What is expected —
Lines before the one containing "ins = v.scalar_tensor_tensor(out=t, in0=y, scalar=wts[:, 2" are to be left out; reproduce that line and all the rest of the entries exactly.

Material shown —
........

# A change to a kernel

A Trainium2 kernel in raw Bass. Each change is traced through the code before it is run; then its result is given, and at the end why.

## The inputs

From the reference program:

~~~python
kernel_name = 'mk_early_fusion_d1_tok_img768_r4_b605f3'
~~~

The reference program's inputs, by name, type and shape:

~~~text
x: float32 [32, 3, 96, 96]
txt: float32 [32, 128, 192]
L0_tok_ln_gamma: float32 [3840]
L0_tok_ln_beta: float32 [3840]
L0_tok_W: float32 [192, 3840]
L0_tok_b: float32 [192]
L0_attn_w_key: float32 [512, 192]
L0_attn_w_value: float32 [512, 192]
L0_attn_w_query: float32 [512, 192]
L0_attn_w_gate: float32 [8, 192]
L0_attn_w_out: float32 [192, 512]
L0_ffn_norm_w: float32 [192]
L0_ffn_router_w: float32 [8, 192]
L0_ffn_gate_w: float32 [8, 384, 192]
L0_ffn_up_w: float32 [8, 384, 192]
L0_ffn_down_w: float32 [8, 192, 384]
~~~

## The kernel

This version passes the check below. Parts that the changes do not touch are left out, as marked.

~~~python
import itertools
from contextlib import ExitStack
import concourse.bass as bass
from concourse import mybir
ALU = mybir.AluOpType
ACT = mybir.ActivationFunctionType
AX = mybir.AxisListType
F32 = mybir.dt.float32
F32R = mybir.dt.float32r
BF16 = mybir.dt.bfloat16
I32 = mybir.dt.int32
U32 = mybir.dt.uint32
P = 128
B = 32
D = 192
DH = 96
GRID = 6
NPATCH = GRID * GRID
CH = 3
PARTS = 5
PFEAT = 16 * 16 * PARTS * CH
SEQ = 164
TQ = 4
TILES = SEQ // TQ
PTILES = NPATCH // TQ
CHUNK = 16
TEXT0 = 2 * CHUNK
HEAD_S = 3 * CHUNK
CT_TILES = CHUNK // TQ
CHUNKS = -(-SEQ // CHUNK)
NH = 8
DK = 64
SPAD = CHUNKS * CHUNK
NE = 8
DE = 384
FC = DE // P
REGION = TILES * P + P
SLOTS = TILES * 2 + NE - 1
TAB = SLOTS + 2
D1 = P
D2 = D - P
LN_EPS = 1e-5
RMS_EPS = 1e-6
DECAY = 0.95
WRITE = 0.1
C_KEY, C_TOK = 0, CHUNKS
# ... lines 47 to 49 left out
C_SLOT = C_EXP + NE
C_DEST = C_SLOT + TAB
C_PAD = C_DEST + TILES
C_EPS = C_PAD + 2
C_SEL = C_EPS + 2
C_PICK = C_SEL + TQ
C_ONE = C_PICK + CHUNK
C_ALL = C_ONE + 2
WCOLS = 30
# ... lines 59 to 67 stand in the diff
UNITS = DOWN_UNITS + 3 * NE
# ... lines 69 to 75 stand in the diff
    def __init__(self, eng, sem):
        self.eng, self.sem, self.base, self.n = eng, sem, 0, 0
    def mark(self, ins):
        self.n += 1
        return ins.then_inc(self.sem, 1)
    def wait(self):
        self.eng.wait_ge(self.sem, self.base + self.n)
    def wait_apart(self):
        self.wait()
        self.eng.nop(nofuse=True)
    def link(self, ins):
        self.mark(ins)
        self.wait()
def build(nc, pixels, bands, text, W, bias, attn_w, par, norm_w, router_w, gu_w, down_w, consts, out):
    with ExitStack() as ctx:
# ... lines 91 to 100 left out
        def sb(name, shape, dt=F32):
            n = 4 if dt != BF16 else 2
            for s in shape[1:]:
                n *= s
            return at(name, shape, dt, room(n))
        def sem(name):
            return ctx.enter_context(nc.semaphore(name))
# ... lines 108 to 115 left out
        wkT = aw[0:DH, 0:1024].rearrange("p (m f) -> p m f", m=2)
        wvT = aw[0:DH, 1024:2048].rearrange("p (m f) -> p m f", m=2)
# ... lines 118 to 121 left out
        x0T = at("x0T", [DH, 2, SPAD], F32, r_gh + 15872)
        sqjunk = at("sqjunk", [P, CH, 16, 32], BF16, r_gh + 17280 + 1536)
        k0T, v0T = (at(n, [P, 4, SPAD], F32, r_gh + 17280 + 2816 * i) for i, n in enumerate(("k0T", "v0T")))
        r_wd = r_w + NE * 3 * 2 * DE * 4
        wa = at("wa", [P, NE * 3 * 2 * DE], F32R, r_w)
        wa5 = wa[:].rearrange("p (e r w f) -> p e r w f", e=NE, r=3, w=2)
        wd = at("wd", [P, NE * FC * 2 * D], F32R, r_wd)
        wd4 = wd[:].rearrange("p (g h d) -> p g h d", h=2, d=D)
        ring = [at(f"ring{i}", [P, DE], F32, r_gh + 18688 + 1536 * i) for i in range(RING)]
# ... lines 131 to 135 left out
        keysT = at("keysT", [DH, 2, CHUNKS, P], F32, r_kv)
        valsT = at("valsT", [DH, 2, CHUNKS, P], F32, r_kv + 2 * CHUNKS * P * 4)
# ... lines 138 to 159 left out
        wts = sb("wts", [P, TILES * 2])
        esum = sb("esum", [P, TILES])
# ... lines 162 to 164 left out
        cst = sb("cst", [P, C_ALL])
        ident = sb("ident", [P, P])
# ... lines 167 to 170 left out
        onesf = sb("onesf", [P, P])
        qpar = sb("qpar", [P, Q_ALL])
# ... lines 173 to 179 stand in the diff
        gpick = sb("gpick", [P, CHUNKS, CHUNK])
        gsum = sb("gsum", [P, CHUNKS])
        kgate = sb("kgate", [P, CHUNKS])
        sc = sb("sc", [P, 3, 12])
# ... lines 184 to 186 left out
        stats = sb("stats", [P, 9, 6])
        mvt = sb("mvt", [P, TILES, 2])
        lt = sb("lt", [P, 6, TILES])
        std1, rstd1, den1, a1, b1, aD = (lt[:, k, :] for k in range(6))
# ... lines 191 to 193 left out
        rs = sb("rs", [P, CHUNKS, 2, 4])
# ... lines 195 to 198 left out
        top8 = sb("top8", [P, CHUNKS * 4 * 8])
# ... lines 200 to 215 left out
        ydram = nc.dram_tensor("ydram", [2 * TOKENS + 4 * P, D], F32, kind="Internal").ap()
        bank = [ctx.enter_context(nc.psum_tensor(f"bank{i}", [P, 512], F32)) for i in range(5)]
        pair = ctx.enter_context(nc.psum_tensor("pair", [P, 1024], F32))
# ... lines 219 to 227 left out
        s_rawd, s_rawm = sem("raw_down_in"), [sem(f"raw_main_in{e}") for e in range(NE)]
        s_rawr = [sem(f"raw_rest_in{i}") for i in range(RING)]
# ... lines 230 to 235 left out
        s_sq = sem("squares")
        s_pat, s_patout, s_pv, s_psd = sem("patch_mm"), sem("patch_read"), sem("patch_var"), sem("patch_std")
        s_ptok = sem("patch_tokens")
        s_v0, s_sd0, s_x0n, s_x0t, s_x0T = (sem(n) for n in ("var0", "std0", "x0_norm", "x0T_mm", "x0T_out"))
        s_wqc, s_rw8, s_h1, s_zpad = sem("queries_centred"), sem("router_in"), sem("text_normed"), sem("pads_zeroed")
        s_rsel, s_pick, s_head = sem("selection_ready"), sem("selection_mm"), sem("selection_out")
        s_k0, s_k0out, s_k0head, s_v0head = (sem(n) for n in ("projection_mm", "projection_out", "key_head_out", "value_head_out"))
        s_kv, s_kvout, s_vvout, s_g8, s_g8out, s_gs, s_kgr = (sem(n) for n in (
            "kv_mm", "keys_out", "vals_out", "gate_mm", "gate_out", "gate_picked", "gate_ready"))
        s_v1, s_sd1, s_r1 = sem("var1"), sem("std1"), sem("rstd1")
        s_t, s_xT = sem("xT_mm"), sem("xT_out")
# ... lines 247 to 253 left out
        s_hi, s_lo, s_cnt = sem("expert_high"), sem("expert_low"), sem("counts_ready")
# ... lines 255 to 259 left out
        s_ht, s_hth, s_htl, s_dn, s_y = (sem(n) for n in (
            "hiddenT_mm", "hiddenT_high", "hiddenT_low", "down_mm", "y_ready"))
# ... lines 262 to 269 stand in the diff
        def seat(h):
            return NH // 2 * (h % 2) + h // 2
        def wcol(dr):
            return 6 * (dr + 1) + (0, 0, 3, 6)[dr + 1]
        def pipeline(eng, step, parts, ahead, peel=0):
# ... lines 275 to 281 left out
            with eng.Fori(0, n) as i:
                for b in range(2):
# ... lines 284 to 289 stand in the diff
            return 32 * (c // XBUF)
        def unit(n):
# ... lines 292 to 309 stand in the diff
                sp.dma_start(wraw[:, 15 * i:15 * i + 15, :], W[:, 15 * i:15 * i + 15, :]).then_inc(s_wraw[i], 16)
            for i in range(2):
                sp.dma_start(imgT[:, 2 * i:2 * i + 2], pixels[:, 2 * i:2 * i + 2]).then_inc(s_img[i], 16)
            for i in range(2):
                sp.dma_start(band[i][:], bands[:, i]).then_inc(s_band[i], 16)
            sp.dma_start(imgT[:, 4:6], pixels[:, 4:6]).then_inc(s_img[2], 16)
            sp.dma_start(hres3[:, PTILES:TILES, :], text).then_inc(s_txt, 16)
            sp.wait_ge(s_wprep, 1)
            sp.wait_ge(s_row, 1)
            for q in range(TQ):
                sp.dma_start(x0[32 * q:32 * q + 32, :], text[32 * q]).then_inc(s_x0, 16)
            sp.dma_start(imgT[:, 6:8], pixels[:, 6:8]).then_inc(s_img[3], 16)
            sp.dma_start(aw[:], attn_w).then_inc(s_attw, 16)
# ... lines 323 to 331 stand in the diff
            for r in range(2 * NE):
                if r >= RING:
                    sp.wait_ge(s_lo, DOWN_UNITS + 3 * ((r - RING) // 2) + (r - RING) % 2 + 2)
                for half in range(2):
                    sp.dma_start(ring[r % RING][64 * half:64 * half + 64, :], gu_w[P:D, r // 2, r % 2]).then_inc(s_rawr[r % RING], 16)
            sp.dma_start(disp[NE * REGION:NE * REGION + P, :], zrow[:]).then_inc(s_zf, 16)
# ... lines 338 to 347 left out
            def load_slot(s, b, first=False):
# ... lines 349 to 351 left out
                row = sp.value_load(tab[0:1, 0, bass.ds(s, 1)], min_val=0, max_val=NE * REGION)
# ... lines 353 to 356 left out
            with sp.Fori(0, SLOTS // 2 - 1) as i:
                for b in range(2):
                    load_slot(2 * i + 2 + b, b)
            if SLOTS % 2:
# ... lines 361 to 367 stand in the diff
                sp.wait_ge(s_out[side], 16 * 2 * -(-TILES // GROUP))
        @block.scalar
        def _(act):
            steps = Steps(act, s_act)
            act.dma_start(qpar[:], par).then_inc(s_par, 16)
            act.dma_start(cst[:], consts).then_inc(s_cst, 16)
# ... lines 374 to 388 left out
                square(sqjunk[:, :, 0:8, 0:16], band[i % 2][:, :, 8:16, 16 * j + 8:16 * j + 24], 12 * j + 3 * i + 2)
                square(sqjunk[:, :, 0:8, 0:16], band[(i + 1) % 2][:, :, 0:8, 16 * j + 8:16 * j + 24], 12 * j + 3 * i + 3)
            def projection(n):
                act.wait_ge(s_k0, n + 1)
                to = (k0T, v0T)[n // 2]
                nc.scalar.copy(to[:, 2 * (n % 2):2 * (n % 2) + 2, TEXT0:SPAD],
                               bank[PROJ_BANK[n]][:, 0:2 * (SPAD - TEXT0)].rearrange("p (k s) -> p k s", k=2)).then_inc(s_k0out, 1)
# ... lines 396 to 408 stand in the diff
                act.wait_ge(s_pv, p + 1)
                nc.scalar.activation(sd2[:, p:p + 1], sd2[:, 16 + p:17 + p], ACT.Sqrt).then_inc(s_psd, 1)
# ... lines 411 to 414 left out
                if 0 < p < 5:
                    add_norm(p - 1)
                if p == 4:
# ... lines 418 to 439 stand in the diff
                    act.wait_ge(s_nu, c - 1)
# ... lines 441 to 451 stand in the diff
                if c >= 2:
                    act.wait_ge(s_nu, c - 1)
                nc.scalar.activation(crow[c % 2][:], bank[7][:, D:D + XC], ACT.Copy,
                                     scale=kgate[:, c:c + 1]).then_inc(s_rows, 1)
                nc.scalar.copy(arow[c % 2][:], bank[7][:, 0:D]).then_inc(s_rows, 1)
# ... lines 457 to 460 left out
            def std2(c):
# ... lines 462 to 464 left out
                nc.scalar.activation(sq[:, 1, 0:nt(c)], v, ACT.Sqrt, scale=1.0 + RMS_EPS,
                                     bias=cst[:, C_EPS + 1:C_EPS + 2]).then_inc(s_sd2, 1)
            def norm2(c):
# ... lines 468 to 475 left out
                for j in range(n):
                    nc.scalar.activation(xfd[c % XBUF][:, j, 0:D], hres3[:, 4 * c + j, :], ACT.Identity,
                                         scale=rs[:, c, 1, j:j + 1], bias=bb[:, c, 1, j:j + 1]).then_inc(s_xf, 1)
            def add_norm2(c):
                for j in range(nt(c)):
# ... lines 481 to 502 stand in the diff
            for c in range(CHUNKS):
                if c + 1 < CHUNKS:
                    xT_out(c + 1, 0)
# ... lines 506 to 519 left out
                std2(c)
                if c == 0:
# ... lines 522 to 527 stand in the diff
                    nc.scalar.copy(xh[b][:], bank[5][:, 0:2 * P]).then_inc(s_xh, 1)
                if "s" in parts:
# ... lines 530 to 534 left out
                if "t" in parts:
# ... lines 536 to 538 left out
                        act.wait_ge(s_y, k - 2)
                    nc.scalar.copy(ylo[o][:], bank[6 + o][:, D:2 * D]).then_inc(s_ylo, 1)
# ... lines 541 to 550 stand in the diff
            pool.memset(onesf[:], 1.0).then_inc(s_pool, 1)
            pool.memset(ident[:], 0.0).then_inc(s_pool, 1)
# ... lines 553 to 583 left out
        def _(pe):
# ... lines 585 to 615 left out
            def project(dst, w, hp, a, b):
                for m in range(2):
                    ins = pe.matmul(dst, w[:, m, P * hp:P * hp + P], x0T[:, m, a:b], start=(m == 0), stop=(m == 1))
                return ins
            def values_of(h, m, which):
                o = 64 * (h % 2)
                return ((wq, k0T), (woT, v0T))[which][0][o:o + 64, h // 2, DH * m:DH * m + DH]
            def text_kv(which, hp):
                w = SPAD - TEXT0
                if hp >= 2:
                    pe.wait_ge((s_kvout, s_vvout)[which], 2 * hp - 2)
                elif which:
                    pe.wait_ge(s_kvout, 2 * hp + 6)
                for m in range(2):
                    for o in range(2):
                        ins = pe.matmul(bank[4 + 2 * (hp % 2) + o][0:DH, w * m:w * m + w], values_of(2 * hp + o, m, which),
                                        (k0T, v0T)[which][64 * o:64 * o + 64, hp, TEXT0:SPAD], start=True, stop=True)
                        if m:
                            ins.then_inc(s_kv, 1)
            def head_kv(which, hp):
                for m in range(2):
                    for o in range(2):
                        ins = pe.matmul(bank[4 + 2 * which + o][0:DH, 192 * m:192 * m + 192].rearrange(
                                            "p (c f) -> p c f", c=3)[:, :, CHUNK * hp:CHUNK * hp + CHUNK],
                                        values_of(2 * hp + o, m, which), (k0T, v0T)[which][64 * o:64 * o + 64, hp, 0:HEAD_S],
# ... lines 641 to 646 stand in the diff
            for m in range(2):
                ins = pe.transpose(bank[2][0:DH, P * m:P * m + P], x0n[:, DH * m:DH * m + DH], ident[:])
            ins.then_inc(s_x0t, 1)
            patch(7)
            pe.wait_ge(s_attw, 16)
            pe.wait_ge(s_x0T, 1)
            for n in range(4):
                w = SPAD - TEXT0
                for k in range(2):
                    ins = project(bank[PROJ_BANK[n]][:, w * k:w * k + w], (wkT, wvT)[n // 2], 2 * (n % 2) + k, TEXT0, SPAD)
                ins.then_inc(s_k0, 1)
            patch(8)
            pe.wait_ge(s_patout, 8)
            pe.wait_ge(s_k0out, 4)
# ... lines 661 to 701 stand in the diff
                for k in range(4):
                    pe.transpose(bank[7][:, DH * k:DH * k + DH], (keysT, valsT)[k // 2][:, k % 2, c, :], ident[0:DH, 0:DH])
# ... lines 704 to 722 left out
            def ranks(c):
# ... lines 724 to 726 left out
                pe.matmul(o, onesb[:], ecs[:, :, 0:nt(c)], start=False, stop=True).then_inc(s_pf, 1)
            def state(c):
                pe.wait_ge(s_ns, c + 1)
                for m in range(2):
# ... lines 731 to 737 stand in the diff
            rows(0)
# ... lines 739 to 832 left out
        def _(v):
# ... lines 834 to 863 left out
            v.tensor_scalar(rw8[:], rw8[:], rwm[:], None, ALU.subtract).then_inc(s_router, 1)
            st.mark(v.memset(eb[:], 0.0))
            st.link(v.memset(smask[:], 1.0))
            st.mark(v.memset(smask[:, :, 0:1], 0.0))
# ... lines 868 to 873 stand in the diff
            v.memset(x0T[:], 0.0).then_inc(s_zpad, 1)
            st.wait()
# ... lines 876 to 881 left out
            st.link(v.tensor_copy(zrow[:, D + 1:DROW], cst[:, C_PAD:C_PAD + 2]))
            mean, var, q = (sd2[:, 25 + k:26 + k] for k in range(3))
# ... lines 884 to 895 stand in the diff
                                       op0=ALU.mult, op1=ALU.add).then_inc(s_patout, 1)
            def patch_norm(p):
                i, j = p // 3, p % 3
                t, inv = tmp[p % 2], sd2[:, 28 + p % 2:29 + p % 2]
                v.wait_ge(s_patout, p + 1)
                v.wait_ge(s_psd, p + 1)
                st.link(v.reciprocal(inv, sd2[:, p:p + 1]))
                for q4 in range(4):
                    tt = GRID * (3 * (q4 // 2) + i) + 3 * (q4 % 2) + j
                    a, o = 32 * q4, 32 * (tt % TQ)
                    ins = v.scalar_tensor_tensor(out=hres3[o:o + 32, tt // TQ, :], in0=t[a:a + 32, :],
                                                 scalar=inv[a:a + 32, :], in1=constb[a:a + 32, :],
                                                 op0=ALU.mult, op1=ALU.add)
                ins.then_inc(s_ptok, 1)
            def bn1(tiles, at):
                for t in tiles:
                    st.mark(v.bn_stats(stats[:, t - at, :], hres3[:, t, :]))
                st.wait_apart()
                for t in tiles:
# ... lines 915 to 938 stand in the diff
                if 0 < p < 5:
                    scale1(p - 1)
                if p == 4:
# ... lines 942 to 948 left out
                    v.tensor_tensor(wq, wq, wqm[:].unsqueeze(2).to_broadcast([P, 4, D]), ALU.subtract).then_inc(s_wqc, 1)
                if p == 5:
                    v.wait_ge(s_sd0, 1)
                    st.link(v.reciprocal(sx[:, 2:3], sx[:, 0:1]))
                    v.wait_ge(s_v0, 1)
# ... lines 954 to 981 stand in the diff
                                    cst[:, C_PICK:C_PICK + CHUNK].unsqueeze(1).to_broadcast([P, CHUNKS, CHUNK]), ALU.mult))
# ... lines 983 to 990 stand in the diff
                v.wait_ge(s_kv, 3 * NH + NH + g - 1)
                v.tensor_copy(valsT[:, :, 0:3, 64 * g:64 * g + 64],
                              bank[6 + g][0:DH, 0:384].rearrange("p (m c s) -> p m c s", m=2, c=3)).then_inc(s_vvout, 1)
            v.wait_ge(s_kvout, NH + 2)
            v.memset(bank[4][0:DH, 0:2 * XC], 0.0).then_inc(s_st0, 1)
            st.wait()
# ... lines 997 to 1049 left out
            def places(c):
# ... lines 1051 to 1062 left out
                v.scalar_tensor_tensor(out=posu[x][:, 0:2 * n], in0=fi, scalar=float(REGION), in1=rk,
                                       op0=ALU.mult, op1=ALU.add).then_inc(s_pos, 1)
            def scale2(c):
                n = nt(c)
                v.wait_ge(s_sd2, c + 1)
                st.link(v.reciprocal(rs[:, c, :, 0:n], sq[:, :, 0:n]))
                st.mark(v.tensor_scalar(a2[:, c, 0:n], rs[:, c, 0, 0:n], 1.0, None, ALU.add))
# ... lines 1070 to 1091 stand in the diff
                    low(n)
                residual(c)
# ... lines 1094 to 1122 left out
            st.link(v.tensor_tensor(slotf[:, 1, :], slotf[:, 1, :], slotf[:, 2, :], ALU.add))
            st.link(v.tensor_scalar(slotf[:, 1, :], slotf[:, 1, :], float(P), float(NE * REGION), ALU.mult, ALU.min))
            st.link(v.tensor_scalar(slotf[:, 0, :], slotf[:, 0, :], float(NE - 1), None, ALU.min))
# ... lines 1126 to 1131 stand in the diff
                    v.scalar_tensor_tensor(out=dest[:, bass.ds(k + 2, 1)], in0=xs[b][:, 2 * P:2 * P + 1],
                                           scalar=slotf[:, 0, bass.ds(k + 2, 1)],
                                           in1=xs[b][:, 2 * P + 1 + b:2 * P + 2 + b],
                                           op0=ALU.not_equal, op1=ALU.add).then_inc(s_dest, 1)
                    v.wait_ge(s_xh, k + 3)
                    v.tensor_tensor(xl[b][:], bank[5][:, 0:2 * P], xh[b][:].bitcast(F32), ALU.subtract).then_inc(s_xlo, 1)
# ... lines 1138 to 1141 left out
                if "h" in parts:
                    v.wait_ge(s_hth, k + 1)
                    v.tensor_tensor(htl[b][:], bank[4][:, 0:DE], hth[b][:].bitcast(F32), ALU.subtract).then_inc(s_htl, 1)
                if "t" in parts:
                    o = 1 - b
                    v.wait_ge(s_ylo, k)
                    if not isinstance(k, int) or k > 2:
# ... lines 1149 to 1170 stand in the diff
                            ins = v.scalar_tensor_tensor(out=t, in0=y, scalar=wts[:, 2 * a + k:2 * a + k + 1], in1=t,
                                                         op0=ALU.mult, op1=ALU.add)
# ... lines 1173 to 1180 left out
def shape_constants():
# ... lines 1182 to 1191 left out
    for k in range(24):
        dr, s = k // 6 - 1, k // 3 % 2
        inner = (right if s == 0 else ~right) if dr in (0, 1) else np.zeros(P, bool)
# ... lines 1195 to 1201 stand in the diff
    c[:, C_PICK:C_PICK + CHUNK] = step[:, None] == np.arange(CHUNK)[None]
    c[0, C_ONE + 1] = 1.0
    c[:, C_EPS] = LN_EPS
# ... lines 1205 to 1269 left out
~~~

........

Exercise solution —
                            ins = v.scalar_tensor_tensor(out=t, in0=y, scalar=wts[:, 2 * a + k:2 * a + k + 1], in1=t,
                                                         op0=ALU.mult, op1=ALU.add)
# ... lines 1173 to 1180 left out
def shape_constants():
# ... lines 1182 to 1191 left out
    for k in range(24):
        dr, s = k // 6 - 1, k // 3 % 2
        inner = (right if s == 0 else ~right) if dr in (0, 1) else np.zeros(P, bool)
# ... lines 1195 to 1201 stand in the diff
    c[:, C_PICK:C_PICK + CHUNK] = step[:, None] == np.arange(CHUNK)[None]
    c[0, C_ONE + 1] = 1.0
    c[:, C_EPS] = LN_EPS
# ... lines 1205 to 1269 left out
~~~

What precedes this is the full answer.